The thing is, once we’ve talked it seems harder actually to write the posts we’ve talked about.
Yesterday we had a long-overdue confab. As always, it was refreshing and fun to discuss our professional lives through the filter of a longtime friendship. We mined a vein of topics that covered, as always, a pretty wide territory. And once again, I made notes on what ideas I wanted to write about later.
This time, however, it dawned on me that the gulf between talking and writing would loom in front of us again, no matter what notes I took. The solution — at least for the moment — is simply to post the list of topics we covered. Here’s our list:
- Apple crumb cake or two-chocolate mousse? Brain food is important, and sweet selection really was our first topic as we stood at the counter. Apple crumb cake won out.
- Parcel 18 on Boston’s Rose Kennedy Greenway, and the clearing out of a rose thicket underneath a group of Dawn Redwoods (Metasequoia glyptostroboides). Now you can understand the design intent of letting the trees form a grove.

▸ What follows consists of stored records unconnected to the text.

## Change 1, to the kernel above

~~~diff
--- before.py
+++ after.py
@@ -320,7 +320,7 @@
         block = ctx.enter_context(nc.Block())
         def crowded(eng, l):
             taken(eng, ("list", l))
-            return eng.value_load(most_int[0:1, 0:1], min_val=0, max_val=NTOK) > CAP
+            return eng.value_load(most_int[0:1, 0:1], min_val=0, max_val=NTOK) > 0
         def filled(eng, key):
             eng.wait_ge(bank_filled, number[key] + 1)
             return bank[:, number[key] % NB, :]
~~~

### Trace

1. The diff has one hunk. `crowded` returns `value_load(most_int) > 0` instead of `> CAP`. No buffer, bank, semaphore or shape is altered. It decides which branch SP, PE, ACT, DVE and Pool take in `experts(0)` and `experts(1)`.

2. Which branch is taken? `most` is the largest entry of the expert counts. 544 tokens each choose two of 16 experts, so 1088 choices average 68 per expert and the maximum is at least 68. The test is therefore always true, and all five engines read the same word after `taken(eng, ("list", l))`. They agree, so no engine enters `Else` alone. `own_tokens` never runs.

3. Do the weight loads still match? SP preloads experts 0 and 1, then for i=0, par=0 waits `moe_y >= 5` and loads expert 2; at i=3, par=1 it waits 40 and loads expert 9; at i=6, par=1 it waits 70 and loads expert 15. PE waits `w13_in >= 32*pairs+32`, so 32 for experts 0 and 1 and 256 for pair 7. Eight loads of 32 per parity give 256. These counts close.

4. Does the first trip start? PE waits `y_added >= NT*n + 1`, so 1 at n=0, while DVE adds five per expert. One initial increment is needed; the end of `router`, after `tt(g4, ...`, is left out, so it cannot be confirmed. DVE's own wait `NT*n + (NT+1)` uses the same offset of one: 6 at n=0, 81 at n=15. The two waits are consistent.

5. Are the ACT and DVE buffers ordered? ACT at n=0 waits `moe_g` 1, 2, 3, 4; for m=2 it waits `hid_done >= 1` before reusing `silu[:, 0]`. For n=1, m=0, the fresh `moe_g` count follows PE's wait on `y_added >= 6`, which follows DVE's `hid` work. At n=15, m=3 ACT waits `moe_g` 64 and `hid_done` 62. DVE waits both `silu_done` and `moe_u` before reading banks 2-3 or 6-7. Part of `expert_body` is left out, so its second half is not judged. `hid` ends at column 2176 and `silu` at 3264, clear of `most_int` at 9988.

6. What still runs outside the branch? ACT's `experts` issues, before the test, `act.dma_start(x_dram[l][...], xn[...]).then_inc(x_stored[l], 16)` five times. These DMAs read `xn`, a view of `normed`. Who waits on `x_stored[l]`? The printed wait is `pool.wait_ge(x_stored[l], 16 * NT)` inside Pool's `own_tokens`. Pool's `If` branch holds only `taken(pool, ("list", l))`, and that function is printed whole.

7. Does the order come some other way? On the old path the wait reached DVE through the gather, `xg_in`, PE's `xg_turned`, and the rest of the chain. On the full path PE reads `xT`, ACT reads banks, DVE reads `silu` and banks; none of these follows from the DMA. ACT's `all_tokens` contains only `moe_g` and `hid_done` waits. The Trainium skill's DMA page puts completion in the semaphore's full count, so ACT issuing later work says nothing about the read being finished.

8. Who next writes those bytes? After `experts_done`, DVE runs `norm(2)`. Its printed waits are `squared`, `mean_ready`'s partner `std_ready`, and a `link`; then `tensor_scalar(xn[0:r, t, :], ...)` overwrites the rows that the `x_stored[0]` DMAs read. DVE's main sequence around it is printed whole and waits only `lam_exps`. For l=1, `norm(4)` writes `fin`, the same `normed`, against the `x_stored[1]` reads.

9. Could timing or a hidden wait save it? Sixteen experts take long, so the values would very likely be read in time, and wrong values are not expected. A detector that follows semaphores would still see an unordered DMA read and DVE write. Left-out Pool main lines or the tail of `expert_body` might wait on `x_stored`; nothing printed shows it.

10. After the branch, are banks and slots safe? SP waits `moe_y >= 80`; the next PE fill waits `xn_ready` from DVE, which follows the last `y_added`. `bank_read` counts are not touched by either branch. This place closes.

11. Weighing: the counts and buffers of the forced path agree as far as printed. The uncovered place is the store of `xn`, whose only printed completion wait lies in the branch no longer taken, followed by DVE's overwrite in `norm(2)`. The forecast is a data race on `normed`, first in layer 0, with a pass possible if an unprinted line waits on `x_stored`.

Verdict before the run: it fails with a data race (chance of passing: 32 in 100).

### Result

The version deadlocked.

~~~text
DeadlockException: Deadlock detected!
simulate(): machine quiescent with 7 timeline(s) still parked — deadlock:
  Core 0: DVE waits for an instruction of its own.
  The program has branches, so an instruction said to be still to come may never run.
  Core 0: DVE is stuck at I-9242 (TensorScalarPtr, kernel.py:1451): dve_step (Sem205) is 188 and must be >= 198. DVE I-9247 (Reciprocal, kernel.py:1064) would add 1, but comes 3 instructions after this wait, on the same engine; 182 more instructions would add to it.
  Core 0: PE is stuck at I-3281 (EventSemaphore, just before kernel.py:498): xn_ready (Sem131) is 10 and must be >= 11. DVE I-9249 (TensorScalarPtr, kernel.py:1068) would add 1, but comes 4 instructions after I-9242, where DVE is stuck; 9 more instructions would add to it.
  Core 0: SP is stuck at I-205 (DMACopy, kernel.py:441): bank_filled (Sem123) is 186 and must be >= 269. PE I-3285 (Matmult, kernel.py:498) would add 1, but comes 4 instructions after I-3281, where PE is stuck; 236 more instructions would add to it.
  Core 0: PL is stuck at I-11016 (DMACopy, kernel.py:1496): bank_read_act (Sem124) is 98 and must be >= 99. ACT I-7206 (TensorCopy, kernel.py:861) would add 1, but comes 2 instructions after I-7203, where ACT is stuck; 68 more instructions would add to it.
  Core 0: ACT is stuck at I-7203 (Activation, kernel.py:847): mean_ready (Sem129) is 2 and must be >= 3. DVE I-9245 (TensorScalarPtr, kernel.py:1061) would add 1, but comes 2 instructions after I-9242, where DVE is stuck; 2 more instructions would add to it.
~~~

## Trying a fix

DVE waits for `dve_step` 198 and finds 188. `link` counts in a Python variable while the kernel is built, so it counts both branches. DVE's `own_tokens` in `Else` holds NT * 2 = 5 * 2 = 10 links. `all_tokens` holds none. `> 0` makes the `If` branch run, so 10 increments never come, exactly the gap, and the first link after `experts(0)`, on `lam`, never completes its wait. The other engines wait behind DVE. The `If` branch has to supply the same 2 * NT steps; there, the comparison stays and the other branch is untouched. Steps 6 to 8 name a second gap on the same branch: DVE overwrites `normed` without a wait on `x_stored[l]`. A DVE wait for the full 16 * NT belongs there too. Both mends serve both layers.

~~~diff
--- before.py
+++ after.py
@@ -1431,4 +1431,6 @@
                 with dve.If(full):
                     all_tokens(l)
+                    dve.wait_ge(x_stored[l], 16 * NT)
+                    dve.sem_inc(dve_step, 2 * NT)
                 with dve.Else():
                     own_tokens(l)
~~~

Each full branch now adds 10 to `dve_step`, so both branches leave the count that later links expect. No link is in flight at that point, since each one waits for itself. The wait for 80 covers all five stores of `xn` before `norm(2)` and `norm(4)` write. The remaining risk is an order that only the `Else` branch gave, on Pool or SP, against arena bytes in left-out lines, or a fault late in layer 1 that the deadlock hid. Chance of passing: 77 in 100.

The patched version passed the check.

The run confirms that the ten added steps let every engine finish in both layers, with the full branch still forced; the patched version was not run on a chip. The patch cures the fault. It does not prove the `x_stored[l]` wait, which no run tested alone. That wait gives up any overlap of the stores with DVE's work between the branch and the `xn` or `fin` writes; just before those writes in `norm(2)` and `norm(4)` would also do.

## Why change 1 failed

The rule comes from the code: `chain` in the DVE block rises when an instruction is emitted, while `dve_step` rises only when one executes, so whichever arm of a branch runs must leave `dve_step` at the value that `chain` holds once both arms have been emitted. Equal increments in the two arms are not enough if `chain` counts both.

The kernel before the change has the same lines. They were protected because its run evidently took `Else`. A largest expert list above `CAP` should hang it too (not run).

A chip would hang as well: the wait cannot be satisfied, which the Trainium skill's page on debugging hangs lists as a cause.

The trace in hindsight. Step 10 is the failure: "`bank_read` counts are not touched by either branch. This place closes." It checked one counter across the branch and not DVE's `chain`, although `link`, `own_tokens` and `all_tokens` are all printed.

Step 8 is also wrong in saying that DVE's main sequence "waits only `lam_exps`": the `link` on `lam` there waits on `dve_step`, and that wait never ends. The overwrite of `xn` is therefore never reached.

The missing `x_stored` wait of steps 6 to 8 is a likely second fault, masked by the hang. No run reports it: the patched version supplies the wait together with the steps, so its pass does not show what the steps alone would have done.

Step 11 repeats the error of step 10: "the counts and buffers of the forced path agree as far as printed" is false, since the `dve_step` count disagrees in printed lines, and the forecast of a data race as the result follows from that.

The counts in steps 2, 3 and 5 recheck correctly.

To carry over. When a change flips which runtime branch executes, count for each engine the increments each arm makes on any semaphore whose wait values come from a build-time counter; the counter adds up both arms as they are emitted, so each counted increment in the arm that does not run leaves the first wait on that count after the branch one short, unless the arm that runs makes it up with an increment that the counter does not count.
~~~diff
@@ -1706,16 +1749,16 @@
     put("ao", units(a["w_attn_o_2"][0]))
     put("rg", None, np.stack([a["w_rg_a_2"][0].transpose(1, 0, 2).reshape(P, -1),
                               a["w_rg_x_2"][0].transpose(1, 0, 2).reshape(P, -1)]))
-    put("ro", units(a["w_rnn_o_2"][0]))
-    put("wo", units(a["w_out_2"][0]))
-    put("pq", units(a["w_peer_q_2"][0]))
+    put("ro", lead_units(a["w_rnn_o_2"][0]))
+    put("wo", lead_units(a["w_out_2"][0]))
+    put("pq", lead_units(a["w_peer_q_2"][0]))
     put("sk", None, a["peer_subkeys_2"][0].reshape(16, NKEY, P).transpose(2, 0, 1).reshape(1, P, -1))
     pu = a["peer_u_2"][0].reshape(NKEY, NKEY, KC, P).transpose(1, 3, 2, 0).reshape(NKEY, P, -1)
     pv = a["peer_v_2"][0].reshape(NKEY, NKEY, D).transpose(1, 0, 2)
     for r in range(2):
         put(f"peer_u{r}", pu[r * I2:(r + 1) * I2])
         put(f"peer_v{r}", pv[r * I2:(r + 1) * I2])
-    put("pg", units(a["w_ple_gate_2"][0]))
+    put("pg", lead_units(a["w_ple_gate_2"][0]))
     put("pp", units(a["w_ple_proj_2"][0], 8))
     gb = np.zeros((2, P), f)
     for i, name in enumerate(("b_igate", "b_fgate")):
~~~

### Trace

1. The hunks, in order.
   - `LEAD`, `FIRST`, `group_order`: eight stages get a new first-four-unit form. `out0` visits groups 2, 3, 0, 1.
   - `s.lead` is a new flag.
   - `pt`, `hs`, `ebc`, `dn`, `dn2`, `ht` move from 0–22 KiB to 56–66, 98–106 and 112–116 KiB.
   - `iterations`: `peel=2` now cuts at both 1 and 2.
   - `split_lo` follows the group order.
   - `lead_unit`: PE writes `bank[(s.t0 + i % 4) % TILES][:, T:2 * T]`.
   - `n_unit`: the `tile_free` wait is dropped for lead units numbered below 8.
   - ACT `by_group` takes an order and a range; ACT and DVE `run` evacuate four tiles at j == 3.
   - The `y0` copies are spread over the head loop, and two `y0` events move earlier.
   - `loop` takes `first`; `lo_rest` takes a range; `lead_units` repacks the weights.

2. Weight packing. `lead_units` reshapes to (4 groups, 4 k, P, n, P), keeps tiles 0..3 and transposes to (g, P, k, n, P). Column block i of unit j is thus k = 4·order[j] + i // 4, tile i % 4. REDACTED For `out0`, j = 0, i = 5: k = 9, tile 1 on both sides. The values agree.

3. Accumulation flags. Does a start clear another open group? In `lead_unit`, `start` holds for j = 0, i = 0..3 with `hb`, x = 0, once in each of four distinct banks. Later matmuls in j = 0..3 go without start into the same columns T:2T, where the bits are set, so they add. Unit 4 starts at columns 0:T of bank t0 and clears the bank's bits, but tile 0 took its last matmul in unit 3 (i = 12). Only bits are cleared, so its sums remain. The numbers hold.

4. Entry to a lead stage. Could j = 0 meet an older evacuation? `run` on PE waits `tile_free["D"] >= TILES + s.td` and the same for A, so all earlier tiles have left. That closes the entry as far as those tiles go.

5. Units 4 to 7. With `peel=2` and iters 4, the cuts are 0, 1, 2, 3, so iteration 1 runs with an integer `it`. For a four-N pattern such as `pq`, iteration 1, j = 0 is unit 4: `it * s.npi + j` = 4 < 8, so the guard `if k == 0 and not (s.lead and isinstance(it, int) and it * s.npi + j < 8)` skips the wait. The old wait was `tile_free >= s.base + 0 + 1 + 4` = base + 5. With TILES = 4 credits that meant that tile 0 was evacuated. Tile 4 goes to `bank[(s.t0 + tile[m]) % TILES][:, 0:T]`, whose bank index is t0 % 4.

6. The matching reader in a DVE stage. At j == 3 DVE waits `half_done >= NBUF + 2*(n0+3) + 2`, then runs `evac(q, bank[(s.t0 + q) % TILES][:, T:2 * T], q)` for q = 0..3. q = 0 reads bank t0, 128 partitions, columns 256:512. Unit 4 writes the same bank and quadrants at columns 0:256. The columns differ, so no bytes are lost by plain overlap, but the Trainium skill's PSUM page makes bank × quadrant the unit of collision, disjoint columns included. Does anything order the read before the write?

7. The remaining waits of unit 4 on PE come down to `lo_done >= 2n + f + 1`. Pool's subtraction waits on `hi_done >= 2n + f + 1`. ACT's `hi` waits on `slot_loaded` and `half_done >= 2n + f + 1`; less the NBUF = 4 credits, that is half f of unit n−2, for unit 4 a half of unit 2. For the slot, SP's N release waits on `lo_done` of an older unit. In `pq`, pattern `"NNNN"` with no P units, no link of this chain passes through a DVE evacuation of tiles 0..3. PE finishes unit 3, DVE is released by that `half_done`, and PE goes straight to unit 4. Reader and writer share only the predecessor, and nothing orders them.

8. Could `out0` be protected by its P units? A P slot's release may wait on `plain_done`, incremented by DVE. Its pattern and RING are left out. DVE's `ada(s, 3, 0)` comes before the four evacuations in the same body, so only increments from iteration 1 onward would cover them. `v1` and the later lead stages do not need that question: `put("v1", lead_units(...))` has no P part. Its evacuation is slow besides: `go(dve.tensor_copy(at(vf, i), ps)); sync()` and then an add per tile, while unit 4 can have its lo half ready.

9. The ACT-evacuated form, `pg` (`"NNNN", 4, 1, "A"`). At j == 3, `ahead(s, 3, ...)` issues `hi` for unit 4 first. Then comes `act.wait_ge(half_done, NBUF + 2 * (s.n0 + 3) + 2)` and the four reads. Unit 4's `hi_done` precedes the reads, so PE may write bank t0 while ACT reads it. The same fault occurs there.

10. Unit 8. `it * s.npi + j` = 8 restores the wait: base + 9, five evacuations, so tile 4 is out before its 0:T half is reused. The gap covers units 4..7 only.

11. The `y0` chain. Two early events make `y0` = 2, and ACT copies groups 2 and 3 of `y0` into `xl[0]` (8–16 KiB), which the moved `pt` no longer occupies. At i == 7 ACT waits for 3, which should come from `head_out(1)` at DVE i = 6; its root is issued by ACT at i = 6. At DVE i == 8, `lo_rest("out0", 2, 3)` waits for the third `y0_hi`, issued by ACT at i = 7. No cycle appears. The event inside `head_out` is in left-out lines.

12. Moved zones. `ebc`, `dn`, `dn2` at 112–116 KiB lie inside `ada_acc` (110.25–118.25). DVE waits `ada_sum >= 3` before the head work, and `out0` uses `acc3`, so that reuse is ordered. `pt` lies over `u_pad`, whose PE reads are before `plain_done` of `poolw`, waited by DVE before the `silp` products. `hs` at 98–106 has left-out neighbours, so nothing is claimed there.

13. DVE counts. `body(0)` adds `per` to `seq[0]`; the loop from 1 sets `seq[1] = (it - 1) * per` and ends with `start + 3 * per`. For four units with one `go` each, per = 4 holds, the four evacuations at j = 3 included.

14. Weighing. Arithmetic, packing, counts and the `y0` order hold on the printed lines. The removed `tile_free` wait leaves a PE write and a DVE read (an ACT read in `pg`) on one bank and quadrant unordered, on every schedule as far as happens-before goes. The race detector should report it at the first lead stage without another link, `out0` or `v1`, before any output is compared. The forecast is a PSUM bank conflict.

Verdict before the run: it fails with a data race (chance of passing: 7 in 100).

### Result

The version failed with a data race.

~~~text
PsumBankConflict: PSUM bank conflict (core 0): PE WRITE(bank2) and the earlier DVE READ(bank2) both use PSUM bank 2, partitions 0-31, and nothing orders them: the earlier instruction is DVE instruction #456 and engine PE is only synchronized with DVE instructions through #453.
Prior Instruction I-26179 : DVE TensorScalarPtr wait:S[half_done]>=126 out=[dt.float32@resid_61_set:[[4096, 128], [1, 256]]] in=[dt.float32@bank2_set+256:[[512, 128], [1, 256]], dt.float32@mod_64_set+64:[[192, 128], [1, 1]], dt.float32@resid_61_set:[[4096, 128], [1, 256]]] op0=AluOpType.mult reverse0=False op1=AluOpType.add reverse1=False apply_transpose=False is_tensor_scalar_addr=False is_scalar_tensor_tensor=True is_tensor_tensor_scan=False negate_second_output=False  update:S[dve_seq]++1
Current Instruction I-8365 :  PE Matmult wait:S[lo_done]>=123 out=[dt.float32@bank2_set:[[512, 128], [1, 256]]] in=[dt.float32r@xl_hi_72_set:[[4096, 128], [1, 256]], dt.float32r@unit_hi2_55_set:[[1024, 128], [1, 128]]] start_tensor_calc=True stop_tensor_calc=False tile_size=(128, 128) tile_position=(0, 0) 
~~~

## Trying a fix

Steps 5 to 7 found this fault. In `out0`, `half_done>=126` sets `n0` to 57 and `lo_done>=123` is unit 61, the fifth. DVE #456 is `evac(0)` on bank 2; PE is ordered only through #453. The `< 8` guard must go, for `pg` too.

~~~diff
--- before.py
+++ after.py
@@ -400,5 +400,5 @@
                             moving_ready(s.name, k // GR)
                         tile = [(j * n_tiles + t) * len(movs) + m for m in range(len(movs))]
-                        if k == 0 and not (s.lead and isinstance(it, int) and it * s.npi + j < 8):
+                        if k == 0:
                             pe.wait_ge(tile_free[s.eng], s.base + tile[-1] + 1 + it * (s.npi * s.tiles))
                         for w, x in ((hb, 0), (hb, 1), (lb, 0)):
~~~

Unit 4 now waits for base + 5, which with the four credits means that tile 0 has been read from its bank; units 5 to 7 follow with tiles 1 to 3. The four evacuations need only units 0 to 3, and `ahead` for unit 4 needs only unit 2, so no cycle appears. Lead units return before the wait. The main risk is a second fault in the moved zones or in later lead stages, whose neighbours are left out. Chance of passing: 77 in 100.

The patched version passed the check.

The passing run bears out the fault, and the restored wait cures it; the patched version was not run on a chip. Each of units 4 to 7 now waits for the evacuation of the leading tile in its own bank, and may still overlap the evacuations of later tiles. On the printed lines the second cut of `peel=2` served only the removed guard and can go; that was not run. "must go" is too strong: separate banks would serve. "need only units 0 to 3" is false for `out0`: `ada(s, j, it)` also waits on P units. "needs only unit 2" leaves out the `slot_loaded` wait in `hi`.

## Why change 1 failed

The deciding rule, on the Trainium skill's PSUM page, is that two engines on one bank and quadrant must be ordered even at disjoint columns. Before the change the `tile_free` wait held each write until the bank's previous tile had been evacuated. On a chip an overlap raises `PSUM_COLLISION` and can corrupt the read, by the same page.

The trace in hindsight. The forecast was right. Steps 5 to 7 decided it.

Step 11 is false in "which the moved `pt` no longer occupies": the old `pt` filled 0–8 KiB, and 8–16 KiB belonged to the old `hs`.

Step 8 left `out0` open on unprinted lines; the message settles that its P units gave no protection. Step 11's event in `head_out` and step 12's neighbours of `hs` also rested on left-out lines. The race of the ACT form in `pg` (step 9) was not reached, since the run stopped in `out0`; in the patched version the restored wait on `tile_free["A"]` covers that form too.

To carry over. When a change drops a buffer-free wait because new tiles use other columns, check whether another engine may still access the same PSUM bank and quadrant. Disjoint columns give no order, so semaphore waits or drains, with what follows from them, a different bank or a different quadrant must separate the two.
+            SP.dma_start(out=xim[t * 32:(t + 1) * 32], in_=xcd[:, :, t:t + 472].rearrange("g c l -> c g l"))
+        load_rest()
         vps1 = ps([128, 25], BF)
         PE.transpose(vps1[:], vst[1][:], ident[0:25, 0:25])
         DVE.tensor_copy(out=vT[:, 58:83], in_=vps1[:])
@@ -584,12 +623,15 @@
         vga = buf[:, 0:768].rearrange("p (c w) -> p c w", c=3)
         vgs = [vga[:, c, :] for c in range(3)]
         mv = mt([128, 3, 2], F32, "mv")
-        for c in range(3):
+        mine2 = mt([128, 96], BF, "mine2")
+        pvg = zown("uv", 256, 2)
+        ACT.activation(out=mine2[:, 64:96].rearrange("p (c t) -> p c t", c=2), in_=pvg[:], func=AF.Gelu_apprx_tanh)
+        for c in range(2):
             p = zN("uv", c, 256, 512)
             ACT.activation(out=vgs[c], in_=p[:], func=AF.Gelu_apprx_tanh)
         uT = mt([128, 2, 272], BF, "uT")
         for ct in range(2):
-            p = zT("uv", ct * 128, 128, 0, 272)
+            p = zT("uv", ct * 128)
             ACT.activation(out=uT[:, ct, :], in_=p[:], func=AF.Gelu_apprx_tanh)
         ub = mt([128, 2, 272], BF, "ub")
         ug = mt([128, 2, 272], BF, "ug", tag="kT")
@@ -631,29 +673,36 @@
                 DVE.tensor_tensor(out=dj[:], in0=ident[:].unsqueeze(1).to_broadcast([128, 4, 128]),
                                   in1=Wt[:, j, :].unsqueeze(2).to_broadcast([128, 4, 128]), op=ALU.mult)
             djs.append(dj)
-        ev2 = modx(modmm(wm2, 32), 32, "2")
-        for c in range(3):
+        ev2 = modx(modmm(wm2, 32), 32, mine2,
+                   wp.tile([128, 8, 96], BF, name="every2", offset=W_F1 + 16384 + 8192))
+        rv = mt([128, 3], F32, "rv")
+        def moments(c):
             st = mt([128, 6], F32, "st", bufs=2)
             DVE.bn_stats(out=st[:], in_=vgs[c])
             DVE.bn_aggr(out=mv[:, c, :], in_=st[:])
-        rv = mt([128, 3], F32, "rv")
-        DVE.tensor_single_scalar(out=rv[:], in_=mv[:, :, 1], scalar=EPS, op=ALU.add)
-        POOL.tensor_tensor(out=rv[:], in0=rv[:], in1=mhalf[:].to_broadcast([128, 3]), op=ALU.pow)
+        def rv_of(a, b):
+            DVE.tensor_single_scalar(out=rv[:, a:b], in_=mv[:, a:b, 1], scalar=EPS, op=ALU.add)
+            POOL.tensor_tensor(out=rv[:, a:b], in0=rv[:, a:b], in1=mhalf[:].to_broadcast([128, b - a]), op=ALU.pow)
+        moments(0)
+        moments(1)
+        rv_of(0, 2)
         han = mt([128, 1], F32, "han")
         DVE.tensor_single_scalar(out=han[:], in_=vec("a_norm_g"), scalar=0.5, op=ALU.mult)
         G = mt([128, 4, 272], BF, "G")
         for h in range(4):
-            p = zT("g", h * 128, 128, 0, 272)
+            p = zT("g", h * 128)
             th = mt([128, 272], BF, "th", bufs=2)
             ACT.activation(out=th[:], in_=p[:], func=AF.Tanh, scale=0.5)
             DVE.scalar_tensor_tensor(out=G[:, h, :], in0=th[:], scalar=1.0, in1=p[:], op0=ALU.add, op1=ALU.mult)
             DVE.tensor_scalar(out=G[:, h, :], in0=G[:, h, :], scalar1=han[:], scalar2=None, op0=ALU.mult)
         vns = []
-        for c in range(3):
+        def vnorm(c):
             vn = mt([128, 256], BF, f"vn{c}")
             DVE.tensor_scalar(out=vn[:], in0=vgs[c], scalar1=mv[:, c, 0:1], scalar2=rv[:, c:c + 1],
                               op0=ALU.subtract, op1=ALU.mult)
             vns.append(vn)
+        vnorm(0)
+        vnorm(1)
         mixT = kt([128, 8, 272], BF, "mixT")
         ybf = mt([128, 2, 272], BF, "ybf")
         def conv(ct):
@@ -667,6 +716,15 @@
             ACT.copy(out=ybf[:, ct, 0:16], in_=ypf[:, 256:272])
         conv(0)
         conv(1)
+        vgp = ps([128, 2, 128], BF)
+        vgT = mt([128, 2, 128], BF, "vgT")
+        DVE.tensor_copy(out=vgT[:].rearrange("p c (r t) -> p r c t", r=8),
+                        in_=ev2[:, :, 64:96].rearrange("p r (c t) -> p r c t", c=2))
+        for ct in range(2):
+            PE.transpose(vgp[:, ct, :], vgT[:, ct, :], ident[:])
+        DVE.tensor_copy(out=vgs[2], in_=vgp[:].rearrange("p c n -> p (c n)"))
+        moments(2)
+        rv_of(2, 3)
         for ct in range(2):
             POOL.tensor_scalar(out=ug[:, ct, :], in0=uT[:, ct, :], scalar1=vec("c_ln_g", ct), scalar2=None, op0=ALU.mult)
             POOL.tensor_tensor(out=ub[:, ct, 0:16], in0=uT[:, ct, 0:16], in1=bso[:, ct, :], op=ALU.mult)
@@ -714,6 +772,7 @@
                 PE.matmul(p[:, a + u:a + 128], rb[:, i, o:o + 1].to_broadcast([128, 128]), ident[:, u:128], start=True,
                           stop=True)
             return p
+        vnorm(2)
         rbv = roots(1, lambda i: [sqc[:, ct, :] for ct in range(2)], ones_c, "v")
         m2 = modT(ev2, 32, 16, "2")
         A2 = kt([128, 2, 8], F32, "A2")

- The proposed Armenian Genocide Memorial, proposed for construction near Boston’s North End on the Greenway. A labyrinth? Really?
- Flat, graphic designs as a substitute for spatial volumes with permeable enclosure.
- The idea of letting the Greenway grow in and develop a character for a period of several years before adding buildings to it.
- London Plane trees moved bare-root last summer.
- This summer’s ISA Conference and Trade Show in Chicago.
- This summer’s ASLA Annual Meeting in Washington, DC.
- Priceline.com, or the other one that isn’t priceline but also isn’t as easy to remember. (Afterthought: quikbook.com is worth a try too.)
- Toby’s web site.
- The Parsley. Not long ago, she posted a couple of really smart landscape architectural reviews of Chicago’s Millenium Park. She wrote not only about the Iconic Big Moves (the Cloud Gate, aka The Bean, the Lurie Garden, the Crown Fountain), but also about the less glamorous but important issues of circulation, edge-making, enclosure, detailing, sight lines, and wayfinding. In the opinion of the one of us who’s been there, she nailed it.
- College reunions.
- Older parent/family issues.
- High school reunions.
- Labyrinths, cathedrals, pilgrimages, and minotaurs.
- Baby garter snakes and fledgling mockingbirds.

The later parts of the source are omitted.